Outra filial do inferno na Terra é o presídio turco por onde vai parar, devido a posse de haxixe, o estudante estadunidense (Brad Davis) de O Expresso da Meia-Noite (1978), título de Alan Parker que conquistou os Oscar de roteiro adaptado (escrito pelo futuro cineasta Oliver Stone) e trilha sonora (composta por Giorgio Moroder) e concorreu a melhor filme, diretor, ator coadjuvante (John Hurt) e edição.
Alcatraz: Fuga Impossível (1979), parceria do diretor Don Siegel com o ator Clint Eastwood, retrata a façanha dos únicos prisioneiros que deram o pinote do até então invencível cárcere da ilha na baía de São Francisco. Mais recentemente, Rota de Fuga (2013), de Mikael Håfström, juntou Sylvester Stallone, Arnold Schwarzenegger e o rapper 50 Cent em uma penitenciária altíssima segfurança.
Da liberdade ao milagre
Uma das mais criativas escapadas do xilindró já filmadas, pela artimanha e pela persistência, está em Um Sonho de Liberdade (1994), número 1 entre os usuários do site IMDb. Todo o culto em torno desta adaptação de Frank Darabont para um conto de Stephen King é justificado. A história do banqueiro (Tim Robbins) condenado pelo assassinato de sua esposa e do amante dela concorreu a sete Oscar, incluindo melhor filme e ator coadjuvante (Morgan Freeman, que a partir daí passou a ser costumeiramente escalado também como narrador).
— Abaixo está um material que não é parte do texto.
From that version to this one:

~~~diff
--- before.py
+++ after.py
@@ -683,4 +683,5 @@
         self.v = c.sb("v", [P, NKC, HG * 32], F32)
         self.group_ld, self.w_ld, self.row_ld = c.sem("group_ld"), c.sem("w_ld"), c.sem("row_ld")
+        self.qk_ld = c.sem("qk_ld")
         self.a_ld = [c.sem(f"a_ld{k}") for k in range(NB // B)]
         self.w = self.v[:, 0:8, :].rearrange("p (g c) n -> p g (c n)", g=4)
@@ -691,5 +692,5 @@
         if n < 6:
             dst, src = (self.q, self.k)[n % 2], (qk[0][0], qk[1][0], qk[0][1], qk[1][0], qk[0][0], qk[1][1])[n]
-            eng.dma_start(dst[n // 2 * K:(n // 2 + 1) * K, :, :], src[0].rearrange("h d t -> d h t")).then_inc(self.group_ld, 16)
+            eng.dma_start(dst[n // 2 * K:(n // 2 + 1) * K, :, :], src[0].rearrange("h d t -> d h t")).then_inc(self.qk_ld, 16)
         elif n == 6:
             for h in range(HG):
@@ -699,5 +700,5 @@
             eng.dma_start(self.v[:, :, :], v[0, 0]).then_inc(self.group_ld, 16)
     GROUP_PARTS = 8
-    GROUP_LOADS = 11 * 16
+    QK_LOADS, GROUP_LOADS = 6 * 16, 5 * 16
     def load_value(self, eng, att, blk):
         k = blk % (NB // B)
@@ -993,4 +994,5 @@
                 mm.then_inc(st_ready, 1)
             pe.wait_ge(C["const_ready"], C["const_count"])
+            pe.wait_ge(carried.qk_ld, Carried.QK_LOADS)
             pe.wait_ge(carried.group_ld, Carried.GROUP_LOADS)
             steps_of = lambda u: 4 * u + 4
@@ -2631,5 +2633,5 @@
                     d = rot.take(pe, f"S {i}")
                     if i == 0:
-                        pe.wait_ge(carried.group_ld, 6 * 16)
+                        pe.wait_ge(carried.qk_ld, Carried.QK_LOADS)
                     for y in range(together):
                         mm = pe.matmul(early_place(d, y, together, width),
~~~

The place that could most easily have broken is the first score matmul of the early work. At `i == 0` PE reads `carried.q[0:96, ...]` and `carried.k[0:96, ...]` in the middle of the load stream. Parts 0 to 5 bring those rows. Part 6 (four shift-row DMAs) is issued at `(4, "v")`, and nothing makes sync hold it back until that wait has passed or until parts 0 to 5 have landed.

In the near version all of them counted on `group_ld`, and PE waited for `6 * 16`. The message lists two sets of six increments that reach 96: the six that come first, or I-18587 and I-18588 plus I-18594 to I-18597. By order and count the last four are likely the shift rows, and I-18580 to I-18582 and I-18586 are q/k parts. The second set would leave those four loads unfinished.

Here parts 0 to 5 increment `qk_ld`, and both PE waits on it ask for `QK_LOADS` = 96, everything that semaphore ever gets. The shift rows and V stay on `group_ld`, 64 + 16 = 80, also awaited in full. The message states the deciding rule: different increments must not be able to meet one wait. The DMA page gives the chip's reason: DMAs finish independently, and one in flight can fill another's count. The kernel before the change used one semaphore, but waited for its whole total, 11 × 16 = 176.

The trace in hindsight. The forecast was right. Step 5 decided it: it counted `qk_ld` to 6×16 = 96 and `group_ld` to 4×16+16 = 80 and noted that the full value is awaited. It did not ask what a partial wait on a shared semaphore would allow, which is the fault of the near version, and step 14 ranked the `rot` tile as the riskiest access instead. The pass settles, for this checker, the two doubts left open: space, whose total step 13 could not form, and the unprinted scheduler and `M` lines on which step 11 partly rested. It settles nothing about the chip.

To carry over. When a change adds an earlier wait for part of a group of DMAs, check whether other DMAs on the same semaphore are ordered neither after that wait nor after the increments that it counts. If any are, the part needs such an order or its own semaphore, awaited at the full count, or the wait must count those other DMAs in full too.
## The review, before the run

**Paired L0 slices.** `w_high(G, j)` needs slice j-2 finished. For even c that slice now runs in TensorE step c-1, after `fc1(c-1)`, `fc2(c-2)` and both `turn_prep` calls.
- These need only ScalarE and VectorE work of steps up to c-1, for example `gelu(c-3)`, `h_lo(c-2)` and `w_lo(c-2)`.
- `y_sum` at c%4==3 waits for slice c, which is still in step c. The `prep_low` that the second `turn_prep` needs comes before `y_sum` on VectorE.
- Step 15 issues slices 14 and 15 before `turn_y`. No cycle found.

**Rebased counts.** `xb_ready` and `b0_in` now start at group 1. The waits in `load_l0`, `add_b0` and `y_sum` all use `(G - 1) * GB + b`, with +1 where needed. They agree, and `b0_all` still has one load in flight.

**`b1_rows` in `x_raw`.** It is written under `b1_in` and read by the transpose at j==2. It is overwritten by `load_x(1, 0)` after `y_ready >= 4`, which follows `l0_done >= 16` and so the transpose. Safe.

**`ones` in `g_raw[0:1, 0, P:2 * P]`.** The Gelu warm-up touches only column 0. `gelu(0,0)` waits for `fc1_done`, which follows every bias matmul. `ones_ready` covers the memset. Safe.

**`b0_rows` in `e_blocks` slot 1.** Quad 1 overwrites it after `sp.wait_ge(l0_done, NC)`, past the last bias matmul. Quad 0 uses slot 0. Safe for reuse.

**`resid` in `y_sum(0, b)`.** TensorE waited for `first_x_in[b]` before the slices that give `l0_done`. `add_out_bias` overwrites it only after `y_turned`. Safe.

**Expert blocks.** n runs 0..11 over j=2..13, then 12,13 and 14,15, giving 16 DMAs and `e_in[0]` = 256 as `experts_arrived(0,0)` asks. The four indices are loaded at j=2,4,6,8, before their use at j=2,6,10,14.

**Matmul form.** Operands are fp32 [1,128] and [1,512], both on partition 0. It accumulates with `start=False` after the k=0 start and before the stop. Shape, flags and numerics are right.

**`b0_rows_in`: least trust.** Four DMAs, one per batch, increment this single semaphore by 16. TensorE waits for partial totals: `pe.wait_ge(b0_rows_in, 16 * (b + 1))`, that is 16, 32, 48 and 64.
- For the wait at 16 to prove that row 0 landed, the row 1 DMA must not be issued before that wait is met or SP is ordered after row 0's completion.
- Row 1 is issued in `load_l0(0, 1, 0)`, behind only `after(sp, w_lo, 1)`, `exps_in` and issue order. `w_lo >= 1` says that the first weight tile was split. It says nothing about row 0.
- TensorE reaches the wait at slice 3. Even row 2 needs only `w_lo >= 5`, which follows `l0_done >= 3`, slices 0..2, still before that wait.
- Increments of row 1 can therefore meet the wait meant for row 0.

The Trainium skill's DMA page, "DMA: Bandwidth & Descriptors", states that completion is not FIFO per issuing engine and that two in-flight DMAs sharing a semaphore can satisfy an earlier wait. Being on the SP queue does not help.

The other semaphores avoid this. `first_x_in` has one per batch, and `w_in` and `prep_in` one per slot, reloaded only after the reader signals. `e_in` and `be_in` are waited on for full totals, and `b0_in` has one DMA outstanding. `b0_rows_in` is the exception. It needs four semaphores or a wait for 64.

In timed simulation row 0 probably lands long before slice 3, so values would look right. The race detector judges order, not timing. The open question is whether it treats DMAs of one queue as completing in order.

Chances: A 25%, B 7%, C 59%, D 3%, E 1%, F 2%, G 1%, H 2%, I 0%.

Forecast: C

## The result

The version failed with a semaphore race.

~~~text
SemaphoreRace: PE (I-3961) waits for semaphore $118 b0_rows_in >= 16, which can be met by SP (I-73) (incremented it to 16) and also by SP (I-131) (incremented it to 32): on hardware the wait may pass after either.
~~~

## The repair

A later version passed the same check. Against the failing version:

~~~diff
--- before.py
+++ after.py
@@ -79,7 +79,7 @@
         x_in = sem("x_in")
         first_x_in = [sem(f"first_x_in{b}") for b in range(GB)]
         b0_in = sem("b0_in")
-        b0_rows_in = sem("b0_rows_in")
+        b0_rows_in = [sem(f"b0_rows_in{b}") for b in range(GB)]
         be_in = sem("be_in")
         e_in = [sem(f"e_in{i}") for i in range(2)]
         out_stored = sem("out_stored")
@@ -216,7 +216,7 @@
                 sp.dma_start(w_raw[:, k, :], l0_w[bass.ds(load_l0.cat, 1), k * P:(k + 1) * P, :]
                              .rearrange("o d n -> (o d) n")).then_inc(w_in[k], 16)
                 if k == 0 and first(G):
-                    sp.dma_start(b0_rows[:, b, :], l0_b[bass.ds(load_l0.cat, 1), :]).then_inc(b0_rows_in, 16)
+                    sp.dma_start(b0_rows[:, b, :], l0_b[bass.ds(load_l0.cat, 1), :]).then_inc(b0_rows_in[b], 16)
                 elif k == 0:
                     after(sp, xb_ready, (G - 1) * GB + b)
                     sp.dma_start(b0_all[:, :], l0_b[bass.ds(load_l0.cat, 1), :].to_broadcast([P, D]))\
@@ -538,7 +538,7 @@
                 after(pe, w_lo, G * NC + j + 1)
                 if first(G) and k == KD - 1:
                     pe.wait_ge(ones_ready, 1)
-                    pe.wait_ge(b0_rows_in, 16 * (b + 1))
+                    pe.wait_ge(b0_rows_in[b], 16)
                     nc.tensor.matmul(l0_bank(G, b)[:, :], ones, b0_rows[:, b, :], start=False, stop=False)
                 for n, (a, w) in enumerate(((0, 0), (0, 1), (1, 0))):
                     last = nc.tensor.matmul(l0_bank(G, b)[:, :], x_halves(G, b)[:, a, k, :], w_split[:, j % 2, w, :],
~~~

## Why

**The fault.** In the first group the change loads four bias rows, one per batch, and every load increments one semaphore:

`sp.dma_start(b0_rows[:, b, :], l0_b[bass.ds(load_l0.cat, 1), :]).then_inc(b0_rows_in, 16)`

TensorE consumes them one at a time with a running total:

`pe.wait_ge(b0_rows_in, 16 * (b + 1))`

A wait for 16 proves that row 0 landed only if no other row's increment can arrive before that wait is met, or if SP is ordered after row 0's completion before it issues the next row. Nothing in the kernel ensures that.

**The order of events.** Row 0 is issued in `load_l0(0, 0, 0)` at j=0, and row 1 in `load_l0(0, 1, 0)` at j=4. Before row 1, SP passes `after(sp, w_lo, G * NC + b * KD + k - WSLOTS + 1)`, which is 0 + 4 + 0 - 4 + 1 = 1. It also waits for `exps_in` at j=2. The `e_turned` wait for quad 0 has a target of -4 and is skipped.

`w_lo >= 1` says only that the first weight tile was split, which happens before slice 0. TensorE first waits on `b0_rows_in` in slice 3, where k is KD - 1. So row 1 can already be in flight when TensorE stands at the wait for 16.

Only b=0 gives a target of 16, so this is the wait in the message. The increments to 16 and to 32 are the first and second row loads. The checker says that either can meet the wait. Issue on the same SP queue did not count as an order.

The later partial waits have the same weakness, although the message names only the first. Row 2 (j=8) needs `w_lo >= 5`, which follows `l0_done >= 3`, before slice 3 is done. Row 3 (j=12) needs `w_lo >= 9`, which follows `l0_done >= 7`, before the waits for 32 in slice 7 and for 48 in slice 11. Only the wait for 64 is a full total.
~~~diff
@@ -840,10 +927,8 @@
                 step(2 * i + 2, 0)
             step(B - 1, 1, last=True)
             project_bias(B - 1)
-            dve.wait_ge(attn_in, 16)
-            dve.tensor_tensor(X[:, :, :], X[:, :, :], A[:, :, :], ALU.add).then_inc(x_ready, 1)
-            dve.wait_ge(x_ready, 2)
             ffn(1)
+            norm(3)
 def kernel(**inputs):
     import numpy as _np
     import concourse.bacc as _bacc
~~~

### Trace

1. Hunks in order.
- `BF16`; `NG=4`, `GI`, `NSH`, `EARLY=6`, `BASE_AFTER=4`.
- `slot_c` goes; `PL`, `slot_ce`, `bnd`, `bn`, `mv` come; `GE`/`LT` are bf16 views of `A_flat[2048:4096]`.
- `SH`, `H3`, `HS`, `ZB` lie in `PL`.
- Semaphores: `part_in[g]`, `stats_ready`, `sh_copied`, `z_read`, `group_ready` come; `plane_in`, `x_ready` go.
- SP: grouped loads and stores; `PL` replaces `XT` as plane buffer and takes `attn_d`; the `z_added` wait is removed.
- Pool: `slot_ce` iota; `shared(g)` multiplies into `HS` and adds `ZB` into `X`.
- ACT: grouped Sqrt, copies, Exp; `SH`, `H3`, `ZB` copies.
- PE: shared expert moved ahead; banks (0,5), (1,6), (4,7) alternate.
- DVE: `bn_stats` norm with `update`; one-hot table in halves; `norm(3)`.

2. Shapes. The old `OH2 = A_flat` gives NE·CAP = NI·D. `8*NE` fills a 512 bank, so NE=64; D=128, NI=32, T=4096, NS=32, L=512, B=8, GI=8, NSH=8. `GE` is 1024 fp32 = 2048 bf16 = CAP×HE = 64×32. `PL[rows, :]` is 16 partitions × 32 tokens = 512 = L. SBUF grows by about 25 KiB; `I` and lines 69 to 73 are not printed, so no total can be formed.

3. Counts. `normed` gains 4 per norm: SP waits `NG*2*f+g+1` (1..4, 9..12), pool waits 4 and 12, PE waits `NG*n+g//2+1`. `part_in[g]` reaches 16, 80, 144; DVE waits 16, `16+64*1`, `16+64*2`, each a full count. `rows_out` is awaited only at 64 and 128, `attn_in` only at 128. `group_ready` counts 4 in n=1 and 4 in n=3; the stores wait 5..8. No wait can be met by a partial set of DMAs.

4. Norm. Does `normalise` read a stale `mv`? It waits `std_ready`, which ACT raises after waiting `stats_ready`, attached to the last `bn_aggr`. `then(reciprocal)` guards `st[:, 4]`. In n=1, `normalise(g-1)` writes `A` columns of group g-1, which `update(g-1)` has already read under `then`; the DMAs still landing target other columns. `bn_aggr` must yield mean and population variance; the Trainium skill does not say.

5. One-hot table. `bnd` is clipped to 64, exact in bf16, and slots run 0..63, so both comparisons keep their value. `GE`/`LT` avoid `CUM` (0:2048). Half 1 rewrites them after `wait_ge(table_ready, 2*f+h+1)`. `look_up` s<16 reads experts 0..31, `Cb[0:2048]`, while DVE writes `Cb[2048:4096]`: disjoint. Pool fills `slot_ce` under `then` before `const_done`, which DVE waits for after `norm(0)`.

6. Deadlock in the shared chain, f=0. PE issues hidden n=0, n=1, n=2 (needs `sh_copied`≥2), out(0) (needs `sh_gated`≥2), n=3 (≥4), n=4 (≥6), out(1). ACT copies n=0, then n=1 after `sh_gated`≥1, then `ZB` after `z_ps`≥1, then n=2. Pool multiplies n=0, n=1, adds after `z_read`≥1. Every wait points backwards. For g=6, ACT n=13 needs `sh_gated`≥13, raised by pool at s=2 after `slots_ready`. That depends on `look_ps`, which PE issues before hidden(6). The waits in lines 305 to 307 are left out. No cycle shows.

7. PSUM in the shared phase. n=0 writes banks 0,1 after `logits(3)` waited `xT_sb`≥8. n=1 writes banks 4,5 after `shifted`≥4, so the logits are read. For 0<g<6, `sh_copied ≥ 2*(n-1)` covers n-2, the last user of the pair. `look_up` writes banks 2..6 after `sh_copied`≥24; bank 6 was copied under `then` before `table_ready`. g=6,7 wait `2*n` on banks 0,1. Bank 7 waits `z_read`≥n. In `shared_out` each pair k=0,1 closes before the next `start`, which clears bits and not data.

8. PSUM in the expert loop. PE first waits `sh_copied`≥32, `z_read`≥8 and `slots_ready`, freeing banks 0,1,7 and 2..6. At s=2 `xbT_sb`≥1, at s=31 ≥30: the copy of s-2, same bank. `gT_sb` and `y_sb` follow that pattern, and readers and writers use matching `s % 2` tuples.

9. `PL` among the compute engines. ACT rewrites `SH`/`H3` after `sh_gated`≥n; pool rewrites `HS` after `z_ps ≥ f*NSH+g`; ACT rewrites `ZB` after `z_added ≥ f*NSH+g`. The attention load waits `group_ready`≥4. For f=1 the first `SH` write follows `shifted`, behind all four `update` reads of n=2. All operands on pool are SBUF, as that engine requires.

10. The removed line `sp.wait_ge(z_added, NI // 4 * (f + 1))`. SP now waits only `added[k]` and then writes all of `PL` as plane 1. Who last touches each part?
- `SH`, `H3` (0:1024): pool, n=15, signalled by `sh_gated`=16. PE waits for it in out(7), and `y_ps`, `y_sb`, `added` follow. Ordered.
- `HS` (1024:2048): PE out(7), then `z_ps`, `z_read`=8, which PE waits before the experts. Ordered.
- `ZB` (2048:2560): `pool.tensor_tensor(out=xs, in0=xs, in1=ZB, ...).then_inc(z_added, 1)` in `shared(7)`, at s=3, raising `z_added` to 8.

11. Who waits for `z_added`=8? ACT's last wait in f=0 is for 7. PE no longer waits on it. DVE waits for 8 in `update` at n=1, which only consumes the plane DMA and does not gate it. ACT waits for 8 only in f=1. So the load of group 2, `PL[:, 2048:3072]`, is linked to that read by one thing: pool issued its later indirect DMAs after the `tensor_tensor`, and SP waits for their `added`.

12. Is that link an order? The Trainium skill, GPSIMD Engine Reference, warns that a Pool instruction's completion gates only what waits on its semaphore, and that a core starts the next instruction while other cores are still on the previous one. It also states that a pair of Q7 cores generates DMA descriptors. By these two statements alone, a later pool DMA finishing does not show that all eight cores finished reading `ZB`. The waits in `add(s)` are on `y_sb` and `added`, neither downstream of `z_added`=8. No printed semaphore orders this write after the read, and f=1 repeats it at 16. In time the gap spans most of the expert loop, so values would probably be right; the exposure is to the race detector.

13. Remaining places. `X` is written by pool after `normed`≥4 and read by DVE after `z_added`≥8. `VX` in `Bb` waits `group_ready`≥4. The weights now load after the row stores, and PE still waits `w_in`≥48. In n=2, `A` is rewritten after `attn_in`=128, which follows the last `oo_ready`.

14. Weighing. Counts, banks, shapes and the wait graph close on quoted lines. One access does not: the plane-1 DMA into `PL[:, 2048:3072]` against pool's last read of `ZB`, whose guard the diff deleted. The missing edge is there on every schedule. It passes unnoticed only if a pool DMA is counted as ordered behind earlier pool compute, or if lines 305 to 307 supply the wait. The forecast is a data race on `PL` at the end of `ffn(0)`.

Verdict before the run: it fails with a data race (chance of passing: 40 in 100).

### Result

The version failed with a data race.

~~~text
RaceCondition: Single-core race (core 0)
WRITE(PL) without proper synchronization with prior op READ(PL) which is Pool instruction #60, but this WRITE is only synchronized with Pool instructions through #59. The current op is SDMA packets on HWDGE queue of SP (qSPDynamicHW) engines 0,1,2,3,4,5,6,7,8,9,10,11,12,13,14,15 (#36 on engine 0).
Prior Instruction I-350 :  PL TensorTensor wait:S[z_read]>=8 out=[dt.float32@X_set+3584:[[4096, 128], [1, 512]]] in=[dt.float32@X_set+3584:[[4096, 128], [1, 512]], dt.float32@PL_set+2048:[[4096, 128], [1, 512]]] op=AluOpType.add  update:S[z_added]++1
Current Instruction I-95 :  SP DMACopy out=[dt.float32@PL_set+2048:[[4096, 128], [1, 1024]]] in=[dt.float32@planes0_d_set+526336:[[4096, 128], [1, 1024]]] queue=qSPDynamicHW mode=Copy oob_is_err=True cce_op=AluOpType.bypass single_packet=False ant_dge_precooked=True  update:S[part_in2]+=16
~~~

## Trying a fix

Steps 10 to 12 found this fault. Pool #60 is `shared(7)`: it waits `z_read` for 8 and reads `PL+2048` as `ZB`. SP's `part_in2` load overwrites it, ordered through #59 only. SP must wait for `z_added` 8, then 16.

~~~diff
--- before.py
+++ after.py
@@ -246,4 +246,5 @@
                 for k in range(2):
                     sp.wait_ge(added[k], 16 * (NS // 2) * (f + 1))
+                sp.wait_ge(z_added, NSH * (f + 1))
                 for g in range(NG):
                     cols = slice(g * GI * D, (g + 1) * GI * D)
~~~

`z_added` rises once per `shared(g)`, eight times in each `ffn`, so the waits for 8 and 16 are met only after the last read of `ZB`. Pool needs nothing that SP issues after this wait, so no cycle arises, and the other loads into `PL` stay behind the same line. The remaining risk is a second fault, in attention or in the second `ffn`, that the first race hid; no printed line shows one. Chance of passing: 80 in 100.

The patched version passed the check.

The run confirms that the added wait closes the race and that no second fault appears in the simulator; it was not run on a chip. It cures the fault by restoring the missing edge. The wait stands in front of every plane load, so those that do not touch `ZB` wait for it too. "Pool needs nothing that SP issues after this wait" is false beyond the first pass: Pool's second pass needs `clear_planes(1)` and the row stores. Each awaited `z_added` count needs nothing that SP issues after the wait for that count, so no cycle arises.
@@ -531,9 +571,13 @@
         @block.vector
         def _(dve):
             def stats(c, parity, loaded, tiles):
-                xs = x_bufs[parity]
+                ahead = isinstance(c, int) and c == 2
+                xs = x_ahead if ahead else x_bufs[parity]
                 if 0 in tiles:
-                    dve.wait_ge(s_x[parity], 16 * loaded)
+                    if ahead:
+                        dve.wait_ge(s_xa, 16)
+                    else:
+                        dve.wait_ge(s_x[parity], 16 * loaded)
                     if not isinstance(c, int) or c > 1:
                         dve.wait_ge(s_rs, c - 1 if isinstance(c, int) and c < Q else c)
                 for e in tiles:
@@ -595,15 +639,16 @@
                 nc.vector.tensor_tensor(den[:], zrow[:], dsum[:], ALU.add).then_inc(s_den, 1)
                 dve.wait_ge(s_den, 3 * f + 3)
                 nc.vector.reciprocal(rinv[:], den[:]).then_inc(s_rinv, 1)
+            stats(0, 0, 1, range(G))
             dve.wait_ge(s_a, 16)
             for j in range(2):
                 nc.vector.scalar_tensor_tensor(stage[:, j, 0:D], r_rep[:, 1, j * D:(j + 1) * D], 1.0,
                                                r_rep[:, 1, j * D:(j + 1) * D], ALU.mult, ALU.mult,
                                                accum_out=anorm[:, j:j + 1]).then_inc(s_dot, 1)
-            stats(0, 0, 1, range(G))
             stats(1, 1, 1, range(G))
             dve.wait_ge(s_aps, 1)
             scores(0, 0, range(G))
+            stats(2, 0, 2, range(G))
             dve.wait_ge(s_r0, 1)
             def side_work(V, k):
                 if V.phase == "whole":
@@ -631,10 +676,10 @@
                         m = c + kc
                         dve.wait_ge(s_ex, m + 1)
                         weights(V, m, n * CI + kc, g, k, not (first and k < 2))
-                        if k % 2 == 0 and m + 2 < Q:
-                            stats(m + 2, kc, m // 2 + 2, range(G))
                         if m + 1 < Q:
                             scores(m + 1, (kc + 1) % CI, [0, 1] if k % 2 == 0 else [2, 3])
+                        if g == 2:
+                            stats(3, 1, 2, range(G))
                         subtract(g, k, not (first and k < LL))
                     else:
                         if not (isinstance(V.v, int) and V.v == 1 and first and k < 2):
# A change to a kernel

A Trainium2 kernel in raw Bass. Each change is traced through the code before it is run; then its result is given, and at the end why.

Na mesma linha redentora, vale destacar dois filmes europeus. No francês O Profeta (2009), de Jacques Audiard, um jovem delinquente muçulmano (Tahar Rahim) tenta sobreviver em uma prisão, onde vira o protegido de um chefão da máfia e passa a realizar missões para o criminoso. No turco Milagre na Cela 7 (2019) —, que, na verdade, é a versão de uma obra da Coreia do Sul —, Mehmet Ada Öztekin tem como protagonista um pai com atraso mental que é condenado à forca sob a acusação de matar a filha de um poderoso militar.
Redford e Babenco
Um dos bons títulos em que o foco não está em pular fora do calabouço é Brubaker (1980), de Stuart Rosenberg, em que Robert Redford encarna um diretor de presídio que enfrenta a corrupção e a violência contra os detentos. O roteiro original foi indicado ao Oscar. Redford voltou a se rebelar contra o sistema prisional em A Última Fortaleza (2001), agora atrás das grades. No filme de Rod Lurie, o ator encarna um militar condenado por crime de desobediência. James Gandolfini faz o violento diretor da Prisão Estadual do Tennessee, onde também estão confinados os personagens de Delroy Lindo e Mark Ruffalo.
No futurista Fuga de Nova York (1981), a cidade foi transformada em um campo de segurança máxima onde o presidente dos EUA vai parar após um acidente aéreo. John Carpenter dirige, e o anti-herói vivido por Kurt Russell, Snake Plissken, voltaria em Fuga de Los Angeles (1996). Outra distopia digna de lembrança é a do espanhol O Poço (2019), de Galder Gaztelu-Urrutia, em que um presídio vertical representa a lógica da sobrevivência egoísta e da desigualdade social: quem está no topo nem dá bola para quem está embaixo.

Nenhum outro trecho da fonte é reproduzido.